Diante de tudo isso, a impressão por muitas vezes é a de que a prática tradicional dos professores não tem mais lugar. Em parte, isso é uma verdade e, na minha visão, não iremos muito longe se não (re)capacitamos os professores. A Base Nacional Comum Curricular enfoca que as decisões pedagógicas precisam estar orientadas a indicar claramente o que os alunos devem saber, mas, sobretudo, o que eles devem saber fazer. Em outras palavras, os professores perdem seu caráter de autoridade enquanto fonte de conhecimento e de exemplo de atitudes e valores, para assumir o papel de facilitador que conduz a mobilização desses pilares para a resolução de demandas complexas da vida cotidiana e da cidadania. Isso em um curto prazo para uma mudança atitudinal e que tem como base uma formação acadêmica que ainda não atualizou o seu currículo.
Nenhuma transformação é simples ou fácil, ainda mais quando a trazemos para o recorte da revolução que isso gerará para a educação. Os agentes e gestores do ensino estão sempre envolvidos e preocupados com uma série de urgências e pouco param para refletir sobre questões centrais desse processo, como o que é que meu aluno precisa aprender e para que? Como ensinar? Como melhorar? Como avaliar?

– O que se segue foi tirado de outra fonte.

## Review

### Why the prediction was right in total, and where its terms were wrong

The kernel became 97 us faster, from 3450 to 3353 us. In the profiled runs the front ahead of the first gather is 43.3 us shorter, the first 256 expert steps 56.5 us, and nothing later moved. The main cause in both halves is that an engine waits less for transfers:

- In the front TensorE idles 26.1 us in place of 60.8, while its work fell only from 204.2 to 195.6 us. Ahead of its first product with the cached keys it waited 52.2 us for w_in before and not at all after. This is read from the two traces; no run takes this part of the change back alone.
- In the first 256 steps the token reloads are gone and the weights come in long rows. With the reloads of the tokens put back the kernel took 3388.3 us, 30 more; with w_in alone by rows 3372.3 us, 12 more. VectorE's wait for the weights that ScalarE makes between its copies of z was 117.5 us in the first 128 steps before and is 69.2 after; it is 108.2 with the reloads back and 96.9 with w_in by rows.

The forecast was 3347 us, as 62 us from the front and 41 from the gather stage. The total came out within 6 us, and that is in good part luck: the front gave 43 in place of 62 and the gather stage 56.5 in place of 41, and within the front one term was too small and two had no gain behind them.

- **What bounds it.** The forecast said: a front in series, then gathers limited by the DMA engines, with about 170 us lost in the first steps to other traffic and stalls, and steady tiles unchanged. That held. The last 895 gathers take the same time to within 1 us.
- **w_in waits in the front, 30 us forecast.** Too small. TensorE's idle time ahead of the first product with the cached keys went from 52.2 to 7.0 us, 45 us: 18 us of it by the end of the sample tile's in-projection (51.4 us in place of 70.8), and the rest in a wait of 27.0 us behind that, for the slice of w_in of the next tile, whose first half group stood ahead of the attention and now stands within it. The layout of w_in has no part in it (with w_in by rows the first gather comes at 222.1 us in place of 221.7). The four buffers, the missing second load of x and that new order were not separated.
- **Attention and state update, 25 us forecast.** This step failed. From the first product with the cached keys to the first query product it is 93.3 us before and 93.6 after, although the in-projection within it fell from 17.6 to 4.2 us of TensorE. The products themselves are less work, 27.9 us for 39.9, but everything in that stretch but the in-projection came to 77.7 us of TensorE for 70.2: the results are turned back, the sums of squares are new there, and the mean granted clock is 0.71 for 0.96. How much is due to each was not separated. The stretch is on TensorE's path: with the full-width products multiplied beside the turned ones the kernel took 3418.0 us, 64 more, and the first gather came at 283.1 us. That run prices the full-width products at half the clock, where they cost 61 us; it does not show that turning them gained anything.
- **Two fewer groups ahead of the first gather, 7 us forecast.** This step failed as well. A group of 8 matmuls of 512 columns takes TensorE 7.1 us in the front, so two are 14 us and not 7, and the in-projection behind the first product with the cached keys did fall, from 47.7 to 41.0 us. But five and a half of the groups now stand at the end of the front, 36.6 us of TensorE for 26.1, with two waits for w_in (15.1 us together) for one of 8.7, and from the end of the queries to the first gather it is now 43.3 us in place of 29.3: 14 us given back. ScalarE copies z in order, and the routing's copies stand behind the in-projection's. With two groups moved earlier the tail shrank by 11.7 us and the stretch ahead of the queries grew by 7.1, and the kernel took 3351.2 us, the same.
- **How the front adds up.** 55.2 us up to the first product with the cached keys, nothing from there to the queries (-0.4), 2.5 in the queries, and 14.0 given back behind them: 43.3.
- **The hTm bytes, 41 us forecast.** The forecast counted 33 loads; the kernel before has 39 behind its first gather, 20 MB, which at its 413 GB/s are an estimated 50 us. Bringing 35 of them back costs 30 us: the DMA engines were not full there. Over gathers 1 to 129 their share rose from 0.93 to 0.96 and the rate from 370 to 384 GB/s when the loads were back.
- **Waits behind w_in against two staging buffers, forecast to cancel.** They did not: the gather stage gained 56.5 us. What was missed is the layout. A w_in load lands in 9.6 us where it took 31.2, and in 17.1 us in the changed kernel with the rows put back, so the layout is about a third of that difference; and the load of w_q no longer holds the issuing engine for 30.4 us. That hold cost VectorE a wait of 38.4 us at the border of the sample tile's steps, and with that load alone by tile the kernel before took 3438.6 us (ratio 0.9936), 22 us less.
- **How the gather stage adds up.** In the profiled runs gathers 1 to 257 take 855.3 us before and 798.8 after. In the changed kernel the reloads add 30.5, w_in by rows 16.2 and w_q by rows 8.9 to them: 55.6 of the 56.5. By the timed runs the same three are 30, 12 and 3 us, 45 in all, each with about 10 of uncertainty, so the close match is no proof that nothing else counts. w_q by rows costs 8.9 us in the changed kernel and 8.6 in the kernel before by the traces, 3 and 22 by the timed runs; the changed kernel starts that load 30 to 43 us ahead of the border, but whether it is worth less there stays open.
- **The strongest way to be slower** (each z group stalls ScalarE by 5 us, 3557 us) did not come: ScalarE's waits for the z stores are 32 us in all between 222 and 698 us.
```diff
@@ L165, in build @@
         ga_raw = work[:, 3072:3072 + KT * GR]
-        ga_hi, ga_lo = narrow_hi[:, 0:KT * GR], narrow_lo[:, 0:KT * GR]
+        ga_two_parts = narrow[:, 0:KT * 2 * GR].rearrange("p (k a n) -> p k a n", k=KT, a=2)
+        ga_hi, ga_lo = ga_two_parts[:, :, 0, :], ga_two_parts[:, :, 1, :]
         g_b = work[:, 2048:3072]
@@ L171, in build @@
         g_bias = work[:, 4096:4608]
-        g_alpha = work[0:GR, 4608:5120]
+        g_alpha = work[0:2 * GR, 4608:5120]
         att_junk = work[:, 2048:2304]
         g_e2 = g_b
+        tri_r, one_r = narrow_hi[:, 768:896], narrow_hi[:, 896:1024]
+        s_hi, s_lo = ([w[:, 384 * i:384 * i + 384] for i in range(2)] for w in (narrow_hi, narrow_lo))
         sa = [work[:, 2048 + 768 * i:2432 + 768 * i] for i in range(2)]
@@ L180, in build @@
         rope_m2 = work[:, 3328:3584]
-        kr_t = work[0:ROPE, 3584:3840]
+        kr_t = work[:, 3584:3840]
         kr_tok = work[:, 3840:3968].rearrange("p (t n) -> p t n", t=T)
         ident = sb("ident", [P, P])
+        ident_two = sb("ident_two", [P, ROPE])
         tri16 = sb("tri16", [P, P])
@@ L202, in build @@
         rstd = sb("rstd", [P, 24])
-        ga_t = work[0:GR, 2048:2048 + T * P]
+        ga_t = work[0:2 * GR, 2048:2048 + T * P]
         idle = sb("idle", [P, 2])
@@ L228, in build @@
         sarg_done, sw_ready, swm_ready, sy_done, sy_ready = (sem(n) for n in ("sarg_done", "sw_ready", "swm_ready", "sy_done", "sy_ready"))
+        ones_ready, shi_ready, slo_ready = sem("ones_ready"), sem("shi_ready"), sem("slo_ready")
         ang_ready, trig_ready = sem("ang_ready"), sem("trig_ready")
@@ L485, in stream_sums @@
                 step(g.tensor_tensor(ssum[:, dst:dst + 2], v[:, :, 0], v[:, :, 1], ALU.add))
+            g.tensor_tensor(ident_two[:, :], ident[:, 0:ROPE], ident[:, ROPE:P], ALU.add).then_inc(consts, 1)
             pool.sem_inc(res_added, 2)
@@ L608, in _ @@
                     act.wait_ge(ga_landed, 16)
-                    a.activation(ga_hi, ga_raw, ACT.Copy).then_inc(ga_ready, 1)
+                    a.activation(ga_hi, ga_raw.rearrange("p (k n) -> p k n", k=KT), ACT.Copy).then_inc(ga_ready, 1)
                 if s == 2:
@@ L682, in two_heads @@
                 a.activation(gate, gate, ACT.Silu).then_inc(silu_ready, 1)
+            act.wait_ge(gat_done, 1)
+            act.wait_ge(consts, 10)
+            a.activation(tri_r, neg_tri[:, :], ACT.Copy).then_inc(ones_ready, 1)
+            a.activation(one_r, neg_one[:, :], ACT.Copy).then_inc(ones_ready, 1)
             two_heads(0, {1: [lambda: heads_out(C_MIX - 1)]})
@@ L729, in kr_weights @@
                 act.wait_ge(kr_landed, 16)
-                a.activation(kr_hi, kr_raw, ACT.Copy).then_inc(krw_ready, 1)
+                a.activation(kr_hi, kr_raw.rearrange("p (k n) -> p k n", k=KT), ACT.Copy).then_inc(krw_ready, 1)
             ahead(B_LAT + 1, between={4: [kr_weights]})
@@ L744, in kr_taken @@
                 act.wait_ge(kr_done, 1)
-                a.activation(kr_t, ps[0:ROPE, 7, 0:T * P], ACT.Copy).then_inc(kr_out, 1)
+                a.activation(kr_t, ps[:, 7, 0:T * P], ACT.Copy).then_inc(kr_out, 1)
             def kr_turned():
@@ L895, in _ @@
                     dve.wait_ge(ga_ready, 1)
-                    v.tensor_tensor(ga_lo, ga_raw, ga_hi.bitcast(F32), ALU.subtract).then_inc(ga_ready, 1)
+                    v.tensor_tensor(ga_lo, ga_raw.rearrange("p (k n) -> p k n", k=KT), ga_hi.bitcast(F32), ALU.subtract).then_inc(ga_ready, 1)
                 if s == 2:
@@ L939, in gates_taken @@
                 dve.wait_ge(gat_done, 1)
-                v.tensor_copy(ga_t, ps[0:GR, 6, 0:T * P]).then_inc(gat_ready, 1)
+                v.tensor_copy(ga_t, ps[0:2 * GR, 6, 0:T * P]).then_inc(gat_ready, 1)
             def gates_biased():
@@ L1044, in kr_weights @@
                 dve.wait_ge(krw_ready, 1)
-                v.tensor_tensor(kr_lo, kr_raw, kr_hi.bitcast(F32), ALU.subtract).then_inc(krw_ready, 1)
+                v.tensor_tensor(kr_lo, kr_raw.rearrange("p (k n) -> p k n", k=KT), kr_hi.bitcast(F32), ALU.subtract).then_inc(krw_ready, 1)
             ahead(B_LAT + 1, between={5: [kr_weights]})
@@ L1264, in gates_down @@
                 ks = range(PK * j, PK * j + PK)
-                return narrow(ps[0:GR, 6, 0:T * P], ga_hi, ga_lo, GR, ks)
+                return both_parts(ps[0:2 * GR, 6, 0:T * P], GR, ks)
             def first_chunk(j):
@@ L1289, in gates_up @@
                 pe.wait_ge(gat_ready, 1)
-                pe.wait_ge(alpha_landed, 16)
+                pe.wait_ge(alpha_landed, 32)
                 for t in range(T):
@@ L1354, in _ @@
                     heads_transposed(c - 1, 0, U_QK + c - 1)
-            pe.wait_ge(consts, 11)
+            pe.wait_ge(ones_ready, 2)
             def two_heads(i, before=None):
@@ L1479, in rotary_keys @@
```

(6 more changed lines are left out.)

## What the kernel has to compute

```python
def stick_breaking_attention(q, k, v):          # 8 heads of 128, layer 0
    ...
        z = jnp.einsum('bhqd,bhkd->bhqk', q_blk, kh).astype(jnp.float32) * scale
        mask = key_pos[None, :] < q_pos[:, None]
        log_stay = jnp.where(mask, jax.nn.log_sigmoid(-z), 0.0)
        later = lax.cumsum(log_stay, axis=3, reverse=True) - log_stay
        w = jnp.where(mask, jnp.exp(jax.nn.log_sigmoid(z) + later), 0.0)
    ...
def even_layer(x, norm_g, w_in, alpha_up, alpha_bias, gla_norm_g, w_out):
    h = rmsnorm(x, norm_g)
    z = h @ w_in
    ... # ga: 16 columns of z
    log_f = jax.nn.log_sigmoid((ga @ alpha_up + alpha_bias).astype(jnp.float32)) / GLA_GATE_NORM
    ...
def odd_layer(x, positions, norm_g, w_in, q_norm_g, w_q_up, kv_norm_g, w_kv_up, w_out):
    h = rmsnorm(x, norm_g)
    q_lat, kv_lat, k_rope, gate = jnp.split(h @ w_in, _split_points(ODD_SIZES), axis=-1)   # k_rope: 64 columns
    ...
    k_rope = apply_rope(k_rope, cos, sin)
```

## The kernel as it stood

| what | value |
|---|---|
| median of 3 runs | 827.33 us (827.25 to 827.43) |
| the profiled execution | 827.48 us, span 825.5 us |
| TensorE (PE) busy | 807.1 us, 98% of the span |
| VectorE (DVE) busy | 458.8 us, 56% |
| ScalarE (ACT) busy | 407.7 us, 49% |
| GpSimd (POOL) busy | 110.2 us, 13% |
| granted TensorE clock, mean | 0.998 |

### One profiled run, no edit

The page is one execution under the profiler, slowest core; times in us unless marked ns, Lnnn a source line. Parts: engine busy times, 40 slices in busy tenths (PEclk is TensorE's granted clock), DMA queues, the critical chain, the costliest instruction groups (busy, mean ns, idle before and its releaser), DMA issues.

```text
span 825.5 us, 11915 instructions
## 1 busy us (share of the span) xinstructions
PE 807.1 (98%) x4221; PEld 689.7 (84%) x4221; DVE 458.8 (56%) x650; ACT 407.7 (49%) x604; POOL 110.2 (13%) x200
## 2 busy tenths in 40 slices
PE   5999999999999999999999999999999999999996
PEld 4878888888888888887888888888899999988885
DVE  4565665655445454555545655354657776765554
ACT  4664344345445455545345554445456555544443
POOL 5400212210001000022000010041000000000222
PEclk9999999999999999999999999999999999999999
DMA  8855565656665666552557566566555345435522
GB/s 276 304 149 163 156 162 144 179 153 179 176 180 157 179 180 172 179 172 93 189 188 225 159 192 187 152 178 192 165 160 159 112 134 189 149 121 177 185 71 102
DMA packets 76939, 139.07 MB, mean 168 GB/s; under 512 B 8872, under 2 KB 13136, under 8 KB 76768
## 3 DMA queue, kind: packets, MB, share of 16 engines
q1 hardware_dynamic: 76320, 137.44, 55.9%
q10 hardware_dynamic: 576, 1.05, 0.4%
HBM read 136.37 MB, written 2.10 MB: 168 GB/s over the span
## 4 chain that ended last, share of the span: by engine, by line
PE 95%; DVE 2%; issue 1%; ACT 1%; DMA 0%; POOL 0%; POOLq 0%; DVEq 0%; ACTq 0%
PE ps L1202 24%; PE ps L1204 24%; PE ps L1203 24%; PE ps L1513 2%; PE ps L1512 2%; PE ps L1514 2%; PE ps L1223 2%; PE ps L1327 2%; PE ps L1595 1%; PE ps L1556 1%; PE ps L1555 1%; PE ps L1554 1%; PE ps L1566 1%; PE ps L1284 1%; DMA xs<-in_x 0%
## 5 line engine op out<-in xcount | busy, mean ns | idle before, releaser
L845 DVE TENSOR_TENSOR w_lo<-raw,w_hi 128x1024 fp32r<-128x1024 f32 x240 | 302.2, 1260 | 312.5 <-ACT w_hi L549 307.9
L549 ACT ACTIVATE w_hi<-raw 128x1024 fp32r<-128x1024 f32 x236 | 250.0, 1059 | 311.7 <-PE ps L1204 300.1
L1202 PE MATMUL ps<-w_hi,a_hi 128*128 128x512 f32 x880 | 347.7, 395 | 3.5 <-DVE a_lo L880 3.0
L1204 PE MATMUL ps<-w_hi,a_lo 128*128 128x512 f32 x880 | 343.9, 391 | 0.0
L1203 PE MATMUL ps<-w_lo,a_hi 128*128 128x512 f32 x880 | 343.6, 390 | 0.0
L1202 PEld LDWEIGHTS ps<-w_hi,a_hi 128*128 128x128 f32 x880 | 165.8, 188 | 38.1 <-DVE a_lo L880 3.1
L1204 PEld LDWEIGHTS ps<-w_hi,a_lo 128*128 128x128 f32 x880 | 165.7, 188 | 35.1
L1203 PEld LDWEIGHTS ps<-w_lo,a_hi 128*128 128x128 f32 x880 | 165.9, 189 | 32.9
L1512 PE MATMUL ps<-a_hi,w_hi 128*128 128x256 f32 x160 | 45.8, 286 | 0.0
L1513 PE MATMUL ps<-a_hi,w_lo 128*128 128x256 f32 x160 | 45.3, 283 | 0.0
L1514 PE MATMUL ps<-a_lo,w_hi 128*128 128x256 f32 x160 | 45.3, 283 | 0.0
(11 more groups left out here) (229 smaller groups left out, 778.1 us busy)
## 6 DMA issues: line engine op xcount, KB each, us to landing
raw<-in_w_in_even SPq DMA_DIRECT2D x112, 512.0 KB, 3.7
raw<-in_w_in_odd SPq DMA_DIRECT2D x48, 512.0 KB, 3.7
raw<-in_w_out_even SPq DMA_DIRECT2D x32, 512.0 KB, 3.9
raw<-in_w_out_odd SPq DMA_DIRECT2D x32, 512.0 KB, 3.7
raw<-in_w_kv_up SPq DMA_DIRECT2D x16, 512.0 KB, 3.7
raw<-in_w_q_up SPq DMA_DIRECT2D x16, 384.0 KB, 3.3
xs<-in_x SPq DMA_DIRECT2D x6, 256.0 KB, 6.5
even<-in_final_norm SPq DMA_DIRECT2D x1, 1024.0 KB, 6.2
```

Entretanto, é somente dessa forma que traremos o desenvolvimento dos alunos e do país. Ao colocá-los mais no centro e no protagonismo da sua evolução é que eles terão melhores chances para escolher como se conectar com o que o mundo oferece de possibilidades e não apenas dentro das fronteiras do seu país, estado ou cidade, por exemplo. E nosso dever não é soltá-los na jaula dos leões. O inglês precisa estar inserido em todo esse contexto para que entreguemos cidadãos com consciência global e para que eles tenham condições de escolher seus projetos de vida, de carreira e de participação na comunidade global. Pode parecer inatingível, mas é com passos de formiguinha que é possível mudar o contexto educacional em nosso país.